My own workflow tries to avoid this. Even when I use an LLM for Fedify, I steer constantly: small outputs, immediate review, corrections before moving on. The LLM is closer to a fast typist than an autonomous collaborator. It still helps, but the judgment about what to write, what to cut, where to stop, stays with me.

Which brings me to your actual question, what should the metric be. I don't have a clean answer, but I think it has something to do with how much of the codebase a human can hold in their head and feel responsible for. LOC never measured that. Neither does “prompt to working demo.” Whatever comes next probably needs to.

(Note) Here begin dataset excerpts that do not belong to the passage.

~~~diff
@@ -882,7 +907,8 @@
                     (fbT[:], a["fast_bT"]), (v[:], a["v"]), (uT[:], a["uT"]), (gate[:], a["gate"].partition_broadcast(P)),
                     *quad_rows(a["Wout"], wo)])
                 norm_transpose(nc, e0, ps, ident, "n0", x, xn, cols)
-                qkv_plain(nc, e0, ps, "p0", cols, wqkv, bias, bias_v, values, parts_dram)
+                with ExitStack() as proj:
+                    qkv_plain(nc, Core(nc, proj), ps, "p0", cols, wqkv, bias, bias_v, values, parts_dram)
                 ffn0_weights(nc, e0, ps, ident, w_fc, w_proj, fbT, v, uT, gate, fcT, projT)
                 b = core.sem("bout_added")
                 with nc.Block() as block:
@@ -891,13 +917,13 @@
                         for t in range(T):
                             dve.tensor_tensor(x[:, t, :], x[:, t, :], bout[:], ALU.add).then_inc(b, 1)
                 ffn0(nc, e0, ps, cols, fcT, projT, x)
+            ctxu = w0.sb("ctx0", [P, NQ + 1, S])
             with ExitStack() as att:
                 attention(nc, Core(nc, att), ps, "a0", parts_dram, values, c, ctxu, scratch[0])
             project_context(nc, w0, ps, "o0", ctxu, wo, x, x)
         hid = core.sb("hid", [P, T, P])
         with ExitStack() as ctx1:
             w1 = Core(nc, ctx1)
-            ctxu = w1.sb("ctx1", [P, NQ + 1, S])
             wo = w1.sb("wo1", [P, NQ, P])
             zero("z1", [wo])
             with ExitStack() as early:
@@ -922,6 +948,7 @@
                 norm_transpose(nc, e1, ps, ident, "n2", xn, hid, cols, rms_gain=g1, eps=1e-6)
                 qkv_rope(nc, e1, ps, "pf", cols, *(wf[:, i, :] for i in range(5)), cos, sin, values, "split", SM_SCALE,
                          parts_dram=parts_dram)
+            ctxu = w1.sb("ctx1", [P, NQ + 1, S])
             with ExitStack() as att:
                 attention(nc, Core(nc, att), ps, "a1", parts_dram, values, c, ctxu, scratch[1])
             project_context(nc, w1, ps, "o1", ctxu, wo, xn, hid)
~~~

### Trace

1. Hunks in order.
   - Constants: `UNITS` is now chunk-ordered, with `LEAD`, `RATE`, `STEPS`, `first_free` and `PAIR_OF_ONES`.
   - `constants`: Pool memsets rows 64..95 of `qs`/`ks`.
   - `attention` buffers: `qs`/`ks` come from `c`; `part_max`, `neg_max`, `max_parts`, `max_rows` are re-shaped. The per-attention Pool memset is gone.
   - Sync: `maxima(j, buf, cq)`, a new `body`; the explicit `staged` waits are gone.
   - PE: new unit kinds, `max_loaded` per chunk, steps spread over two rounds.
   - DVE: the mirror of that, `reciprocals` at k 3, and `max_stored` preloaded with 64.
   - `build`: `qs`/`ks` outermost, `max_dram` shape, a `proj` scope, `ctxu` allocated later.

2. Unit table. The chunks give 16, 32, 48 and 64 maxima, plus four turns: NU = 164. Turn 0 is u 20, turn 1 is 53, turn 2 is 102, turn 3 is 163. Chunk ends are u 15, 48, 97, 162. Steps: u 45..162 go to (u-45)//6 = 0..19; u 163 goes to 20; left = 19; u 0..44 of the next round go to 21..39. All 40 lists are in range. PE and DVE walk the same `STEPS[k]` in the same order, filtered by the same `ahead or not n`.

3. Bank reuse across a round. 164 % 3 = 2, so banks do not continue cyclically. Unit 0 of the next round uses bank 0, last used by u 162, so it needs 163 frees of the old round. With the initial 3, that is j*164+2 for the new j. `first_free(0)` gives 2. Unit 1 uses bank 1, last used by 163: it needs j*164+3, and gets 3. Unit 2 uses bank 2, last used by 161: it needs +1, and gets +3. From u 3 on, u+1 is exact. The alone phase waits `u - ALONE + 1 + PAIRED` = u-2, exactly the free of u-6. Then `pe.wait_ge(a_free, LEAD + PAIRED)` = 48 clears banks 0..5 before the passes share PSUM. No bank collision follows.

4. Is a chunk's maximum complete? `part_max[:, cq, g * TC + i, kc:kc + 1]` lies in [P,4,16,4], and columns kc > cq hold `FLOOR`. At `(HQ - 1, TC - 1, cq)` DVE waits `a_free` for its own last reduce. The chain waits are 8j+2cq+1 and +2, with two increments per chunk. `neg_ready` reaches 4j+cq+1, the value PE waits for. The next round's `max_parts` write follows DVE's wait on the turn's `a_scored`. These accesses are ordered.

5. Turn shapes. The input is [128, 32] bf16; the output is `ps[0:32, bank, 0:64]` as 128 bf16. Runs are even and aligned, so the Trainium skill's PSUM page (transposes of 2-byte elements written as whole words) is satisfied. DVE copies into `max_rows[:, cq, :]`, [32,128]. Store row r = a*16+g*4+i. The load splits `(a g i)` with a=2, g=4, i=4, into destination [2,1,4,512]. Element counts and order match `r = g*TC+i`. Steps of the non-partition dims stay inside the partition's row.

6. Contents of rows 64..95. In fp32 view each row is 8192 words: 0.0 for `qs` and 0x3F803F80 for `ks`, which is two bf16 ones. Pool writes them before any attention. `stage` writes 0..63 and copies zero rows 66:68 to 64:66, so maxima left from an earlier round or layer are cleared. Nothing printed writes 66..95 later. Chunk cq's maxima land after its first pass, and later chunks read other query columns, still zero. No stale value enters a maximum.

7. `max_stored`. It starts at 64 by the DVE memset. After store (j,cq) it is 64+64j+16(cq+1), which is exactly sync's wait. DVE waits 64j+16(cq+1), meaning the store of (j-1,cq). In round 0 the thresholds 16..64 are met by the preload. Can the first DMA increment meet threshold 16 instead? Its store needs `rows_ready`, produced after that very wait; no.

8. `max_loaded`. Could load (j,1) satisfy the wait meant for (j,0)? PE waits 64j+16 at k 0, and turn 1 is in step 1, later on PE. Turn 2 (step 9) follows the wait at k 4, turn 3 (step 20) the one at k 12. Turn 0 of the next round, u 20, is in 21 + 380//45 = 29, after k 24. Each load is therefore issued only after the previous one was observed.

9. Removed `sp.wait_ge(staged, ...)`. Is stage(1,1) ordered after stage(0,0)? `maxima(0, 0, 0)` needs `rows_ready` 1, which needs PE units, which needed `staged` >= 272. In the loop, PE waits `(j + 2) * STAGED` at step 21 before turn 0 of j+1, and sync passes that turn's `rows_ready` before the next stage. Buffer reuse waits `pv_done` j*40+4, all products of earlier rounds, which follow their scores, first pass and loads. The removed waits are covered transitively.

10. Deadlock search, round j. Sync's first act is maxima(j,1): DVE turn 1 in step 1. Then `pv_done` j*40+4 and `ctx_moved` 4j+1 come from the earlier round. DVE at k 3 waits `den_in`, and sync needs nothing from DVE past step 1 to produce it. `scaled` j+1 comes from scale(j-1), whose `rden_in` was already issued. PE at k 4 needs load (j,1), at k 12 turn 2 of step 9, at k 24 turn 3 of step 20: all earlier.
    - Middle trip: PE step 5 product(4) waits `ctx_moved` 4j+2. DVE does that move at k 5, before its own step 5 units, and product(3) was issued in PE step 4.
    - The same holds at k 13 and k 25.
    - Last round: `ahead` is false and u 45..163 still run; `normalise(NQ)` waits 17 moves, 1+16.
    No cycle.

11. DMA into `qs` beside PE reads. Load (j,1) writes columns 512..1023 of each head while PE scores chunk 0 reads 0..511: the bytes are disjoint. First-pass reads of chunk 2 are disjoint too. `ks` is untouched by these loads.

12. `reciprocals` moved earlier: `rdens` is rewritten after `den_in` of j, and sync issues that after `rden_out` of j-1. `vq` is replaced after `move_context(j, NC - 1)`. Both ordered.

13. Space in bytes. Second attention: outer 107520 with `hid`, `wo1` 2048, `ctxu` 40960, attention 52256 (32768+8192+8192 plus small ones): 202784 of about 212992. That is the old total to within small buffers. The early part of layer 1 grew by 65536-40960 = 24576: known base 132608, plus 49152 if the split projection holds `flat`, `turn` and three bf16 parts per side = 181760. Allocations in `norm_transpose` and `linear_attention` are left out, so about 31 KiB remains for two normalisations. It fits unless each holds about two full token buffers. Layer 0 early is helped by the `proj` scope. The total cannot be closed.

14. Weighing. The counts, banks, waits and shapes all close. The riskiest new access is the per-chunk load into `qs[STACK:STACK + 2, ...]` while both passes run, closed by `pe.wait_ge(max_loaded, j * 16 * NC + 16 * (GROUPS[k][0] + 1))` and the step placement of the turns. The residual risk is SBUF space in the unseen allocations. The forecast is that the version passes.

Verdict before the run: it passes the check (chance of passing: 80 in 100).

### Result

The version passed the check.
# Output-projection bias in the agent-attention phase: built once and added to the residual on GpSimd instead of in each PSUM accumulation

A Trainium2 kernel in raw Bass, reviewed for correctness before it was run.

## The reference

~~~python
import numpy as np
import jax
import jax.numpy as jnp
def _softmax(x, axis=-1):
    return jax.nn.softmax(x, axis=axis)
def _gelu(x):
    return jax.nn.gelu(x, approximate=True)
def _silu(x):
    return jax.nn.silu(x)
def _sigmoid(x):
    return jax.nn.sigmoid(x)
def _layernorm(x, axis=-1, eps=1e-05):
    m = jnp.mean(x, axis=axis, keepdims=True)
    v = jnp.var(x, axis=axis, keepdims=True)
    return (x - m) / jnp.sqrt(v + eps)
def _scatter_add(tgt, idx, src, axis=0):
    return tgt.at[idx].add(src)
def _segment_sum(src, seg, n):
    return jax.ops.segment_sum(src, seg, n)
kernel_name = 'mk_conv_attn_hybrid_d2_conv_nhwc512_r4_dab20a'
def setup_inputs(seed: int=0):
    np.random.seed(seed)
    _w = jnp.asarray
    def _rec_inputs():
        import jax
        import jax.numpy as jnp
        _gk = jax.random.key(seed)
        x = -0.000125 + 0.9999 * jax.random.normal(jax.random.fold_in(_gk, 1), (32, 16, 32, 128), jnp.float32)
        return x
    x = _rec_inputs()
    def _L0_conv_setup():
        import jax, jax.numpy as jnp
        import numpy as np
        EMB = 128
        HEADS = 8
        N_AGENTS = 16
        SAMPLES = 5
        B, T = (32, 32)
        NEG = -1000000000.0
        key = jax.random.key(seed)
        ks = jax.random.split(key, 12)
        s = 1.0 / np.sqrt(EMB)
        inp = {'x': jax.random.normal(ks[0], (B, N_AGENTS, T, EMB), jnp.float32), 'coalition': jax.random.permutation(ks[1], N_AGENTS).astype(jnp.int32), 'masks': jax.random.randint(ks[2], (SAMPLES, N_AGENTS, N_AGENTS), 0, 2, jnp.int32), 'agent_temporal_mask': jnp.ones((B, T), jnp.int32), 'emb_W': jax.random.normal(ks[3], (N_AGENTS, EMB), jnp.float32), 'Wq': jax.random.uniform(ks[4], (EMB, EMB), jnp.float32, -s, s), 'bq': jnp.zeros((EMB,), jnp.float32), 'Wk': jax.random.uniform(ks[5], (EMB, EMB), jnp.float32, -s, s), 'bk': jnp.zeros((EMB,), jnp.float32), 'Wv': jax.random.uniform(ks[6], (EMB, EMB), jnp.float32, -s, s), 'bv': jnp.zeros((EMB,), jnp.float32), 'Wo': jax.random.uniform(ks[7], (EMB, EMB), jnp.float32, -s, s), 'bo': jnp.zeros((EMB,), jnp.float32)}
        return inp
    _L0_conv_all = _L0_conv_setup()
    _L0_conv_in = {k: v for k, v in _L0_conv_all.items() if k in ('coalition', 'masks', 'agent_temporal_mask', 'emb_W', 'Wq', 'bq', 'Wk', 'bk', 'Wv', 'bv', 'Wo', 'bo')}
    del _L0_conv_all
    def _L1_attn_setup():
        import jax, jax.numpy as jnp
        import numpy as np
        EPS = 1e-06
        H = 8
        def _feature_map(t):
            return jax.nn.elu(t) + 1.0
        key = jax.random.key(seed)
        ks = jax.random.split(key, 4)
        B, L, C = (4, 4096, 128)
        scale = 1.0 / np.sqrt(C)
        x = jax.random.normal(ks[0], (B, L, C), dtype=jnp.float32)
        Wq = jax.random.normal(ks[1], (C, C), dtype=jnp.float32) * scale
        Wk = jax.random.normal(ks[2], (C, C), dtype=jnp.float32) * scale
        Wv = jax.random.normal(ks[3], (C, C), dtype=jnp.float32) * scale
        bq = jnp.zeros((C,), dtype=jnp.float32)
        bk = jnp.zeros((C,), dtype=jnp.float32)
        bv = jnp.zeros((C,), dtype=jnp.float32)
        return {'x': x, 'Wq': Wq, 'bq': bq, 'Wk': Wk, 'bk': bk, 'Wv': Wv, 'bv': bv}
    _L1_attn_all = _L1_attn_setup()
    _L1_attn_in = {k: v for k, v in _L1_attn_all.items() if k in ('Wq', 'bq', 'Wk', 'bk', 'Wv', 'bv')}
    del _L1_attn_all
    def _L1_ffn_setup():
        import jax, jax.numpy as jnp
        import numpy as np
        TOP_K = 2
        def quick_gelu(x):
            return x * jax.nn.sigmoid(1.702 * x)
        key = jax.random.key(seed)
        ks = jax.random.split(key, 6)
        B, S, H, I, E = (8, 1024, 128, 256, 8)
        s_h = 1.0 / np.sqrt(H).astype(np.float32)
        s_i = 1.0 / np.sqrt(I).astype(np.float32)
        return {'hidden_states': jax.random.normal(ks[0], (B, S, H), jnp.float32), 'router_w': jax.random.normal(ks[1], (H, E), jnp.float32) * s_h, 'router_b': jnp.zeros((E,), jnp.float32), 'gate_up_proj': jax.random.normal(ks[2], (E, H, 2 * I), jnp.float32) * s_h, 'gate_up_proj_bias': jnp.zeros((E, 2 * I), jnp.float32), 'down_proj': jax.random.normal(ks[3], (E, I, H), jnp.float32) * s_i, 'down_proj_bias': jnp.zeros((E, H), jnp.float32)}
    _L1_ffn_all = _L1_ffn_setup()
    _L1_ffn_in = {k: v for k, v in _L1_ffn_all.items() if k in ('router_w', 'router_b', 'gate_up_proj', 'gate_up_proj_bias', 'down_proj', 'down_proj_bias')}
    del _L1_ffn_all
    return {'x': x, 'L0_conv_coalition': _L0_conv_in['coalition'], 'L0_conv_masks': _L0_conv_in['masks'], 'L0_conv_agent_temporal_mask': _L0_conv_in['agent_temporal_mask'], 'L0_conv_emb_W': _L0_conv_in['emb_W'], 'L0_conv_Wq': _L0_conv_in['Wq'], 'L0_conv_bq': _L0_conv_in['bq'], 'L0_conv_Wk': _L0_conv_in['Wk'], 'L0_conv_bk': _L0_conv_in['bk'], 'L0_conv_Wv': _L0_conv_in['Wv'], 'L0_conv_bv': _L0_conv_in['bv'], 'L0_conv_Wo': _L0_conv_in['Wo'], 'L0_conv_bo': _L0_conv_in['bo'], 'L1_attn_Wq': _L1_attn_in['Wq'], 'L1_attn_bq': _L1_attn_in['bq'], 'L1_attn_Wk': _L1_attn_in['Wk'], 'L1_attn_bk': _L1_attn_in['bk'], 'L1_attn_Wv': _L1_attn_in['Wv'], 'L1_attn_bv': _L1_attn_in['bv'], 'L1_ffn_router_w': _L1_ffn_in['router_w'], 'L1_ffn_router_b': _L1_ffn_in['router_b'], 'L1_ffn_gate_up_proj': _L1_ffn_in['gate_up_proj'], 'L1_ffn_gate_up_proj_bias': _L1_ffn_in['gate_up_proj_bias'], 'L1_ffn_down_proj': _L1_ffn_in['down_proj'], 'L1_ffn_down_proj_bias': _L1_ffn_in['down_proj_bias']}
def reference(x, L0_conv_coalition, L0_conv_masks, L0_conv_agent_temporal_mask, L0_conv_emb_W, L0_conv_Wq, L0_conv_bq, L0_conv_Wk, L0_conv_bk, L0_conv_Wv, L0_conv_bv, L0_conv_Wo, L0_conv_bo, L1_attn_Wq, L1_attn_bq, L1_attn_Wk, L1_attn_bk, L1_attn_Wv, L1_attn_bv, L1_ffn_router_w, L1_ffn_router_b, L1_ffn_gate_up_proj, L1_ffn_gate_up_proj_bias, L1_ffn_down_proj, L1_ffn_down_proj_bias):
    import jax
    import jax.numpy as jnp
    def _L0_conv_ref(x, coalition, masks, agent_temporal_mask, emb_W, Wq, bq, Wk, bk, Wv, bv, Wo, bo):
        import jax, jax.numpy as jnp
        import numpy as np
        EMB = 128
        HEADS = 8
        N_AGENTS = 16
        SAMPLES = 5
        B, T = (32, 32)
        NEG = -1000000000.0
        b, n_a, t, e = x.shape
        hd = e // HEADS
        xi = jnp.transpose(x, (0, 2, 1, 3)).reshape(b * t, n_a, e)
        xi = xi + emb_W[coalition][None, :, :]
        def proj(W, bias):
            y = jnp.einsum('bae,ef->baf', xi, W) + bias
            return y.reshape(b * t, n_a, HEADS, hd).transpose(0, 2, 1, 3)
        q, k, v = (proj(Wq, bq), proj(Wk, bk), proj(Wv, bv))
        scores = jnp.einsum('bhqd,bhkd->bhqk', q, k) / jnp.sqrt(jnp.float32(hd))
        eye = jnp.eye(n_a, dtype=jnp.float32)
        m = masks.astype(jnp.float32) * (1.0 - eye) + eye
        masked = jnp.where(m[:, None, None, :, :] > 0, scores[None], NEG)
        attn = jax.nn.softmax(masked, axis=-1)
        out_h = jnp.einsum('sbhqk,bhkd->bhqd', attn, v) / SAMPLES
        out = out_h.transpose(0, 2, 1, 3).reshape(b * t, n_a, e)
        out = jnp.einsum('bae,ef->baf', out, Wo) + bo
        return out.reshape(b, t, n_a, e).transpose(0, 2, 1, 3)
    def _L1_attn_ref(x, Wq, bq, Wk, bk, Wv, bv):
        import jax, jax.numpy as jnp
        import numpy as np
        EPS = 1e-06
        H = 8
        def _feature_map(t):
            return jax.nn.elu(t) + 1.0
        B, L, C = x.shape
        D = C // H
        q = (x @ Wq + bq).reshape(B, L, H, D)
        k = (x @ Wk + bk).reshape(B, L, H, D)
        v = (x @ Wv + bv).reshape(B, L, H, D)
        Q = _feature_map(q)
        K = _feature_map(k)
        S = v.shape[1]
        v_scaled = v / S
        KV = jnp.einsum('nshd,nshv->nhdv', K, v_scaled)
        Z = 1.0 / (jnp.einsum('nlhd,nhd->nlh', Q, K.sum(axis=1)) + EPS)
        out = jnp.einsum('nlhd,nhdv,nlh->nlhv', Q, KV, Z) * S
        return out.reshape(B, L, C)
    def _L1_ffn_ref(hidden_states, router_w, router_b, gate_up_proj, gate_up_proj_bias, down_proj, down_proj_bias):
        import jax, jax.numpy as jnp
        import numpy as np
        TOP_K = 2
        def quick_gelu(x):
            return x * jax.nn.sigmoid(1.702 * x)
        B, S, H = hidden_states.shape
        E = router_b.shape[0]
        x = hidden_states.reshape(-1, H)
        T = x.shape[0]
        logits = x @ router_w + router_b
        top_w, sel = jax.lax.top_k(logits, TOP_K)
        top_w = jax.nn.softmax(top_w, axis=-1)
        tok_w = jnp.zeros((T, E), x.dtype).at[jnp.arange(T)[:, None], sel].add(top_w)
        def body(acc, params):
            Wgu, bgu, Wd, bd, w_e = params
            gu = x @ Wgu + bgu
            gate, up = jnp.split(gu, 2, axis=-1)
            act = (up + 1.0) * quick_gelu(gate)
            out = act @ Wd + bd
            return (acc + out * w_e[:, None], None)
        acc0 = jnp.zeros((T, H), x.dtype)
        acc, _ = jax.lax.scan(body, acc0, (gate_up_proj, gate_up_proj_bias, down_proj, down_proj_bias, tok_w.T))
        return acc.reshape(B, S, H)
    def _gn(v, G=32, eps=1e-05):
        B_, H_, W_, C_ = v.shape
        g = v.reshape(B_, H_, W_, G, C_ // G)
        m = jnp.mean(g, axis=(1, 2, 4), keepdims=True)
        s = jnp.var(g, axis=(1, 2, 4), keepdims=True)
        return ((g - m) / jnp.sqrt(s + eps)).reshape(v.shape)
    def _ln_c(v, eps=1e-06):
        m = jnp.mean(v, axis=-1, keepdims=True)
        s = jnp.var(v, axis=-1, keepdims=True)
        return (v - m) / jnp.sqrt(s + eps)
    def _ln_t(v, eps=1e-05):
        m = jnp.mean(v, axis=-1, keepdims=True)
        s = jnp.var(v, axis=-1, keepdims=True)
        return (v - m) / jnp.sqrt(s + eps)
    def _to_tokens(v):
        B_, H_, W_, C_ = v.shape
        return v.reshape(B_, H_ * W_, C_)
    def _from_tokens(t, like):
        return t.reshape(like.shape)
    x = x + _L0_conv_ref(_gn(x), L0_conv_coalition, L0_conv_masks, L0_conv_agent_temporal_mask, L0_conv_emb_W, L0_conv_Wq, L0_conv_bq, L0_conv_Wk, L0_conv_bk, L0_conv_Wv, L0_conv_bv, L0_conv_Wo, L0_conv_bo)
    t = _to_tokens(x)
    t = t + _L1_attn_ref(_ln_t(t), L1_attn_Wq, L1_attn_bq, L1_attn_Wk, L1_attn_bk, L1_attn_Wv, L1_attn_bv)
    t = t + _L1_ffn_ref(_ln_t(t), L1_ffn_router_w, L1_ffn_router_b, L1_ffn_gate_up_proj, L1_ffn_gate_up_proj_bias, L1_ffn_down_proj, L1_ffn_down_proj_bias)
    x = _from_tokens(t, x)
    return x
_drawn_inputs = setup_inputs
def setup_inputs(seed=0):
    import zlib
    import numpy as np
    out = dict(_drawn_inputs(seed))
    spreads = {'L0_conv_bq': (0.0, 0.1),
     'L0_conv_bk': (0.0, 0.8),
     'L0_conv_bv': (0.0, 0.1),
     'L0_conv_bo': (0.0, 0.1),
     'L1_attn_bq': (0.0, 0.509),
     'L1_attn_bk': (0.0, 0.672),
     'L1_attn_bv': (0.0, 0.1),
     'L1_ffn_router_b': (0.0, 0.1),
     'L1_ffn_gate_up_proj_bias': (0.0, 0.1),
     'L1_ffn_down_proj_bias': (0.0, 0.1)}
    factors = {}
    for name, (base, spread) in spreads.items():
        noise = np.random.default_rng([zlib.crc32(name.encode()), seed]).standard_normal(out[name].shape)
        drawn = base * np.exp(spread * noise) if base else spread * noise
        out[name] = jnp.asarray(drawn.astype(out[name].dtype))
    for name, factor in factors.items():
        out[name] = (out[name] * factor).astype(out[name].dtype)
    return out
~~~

And on the higher-level languages point: I think you're right, and I'd add that this might be where the more interesting craft ends up living. Not writing the implementation, but designing the abstractions well enough that the implementation, whoever or whatever produces it, stays within bounds a human can oversee. That's a different skill from what most developers have trained, but it doesn't feel like a lesser one.

@zanzi "Discourse" is the key word here: the ongoing power struggle to define what counts as science and knowledge. It is ok to reject the accelerationist message of those in power, but people overdo the rejection and posture around technology-as-instrument-of-class-war. I use LLMs every day and am trying to figure out how to use them for meaningful purposes. It is hard to have a nuanced discussion against a backdrop of winner-takes-it-all-capitalist techno fascism and copyright being used as weapon and at the same time ignored precondition for artist livelihood. Dark times! There are a lot of good uses of LLMs even if the method of production and operation remains problematic, but it would be as important as ever to discuss openly, support each other and consider standards for ethical use and organized action in this situation.
@zanzi What is clearly problematic is the loss of skill and the vicious loop where everything original will be "captured" and assimilated in the next model without any attribution. It is a dynamic that is similar to open source software, the value generated by human creativity and effort gets monetized by few. That might be the biggest issue. When it comes to science and education, the big opportunity is in cheap and effective dissemination. It is maybe less the novel results but that a larger number of people can more easily understand and apply already existing results where we should look for positive outcomes; if we can define the standards of quality and verification for the things we care about.

@zanzi

some of the leftists are artists, hobbyists, and sex workers, the same people who are harmed by and against AI.